--- Your goal ---
The word "their" turns up on some lines of this data; say how many, and give no other text.

--- Data for analysis ---

+--

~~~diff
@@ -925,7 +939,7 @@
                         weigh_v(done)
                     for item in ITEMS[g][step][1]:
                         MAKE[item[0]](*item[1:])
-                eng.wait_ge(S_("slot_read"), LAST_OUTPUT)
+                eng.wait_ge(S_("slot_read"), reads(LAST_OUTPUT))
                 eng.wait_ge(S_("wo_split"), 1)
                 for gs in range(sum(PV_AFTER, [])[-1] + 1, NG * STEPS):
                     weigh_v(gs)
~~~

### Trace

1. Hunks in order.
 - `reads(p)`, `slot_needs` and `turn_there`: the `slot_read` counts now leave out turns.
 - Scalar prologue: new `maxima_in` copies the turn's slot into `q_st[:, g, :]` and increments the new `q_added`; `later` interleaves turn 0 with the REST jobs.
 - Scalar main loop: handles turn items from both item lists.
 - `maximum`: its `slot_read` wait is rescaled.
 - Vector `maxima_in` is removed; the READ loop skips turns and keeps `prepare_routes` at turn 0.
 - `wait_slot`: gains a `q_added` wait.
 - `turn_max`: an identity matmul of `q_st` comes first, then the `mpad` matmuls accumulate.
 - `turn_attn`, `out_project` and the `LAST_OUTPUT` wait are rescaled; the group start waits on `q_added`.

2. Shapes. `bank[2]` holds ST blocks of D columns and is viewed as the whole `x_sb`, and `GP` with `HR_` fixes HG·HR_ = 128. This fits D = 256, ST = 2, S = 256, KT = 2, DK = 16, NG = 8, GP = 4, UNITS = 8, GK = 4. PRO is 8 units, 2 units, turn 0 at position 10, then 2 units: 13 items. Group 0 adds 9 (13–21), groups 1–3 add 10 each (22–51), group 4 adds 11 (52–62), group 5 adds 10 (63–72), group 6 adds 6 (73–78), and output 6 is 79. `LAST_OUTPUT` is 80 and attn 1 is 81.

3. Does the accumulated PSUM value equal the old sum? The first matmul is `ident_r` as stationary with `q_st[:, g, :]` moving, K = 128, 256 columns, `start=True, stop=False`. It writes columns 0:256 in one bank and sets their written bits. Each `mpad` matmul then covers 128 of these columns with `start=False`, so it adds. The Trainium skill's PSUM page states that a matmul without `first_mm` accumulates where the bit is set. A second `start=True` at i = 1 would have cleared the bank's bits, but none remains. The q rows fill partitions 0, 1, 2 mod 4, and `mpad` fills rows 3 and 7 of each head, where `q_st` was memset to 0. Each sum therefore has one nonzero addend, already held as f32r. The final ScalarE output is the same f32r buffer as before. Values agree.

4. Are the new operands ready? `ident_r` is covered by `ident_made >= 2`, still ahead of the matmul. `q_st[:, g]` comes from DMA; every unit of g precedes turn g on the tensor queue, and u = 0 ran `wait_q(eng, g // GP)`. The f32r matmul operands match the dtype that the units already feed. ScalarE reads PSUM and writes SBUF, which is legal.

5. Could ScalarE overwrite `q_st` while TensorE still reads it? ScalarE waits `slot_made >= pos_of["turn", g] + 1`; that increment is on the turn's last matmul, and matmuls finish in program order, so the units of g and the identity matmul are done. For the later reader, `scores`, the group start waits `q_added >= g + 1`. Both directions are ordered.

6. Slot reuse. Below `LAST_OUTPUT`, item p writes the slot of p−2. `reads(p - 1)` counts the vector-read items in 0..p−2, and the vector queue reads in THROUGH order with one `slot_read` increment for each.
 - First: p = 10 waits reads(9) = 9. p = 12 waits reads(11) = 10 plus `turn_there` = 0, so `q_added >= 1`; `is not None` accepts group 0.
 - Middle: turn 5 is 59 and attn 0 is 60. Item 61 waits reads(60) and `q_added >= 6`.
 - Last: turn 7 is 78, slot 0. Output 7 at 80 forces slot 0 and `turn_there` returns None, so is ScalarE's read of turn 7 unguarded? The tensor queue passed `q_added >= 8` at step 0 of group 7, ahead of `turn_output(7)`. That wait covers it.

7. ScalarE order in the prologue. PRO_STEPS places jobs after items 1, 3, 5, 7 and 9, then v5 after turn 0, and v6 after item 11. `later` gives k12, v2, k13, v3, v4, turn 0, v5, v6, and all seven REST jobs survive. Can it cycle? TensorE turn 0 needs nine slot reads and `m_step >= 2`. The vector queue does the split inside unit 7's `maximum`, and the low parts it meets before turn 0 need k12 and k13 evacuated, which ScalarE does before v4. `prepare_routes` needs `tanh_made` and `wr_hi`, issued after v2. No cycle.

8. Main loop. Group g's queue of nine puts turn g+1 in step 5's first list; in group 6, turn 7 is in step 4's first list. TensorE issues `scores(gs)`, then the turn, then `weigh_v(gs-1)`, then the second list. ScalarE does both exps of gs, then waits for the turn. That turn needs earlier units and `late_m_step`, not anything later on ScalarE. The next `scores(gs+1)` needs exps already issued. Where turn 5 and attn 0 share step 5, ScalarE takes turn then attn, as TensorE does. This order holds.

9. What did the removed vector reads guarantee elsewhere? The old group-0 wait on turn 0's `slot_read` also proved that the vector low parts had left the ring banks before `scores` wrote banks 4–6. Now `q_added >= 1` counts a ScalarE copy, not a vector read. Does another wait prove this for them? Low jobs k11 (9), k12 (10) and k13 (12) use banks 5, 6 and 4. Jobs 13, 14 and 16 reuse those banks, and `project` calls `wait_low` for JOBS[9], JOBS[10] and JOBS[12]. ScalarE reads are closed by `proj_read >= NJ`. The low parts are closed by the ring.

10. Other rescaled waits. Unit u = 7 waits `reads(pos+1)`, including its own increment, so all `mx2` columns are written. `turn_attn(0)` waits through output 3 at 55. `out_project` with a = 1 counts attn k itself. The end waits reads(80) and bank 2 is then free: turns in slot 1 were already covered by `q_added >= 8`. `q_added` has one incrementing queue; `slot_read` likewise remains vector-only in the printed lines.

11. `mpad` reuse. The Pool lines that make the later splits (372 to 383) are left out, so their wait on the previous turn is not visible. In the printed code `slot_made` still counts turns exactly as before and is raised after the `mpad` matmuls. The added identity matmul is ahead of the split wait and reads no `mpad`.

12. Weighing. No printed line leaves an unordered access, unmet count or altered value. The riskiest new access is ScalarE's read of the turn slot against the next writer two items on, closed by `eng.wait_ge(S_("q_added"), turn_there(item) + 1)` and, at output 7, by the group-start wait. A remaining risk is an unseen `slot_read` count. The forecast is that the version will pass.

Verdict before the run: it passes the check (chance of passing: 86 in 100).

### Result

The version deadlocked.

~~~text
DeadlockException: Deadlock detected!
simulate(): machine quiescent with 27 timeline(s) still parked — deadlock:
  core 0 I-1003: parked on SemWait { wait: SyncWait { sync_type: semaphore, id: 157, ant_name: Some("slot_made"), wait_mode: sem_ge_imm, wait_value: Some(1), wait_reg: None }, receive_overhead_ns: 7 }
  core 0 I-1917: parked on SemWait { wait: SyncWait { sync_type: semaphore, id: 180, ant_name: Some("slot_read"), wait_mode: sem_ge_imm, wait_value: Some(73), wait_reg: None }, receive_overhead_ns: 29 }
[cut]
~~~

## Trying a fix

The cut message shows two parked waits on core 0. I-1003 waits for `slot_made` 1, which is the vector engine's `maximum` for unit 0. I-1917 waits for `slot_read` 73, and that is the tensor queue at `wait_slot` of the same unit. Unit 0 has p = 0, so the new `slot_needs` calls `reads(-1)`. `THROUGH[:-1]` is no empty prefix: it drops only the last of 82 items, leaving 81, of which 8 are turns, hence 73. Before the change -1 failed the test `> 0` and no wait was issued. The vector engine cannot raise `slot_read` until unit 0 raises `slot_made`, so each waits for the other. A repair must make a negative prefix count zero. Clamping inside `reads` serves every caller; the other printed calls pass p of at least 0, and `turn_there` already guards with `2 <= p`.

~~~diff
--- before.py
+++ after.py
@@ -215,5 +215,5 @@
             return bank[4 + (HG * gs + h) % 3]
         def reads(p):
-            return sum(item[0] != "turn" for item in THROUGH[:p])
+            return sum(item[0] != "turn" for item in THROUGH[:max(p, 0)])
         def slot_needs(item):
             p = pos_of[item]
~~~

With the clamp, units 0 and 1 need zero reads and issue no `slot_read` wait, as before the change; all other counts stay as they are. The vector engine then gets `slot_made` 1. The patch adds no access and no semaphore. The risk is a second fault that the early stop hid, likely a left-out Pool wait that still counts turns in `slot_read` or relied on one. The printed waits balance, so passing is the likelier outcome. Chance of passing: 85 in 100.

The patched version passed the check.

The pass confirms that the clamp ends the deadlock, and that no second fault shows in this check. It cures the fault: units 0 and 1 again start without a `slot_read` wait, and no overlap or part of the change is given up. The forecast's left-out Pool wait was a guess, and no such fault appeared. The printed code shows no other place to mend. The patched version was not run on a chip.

+--

--- Task answer ---
2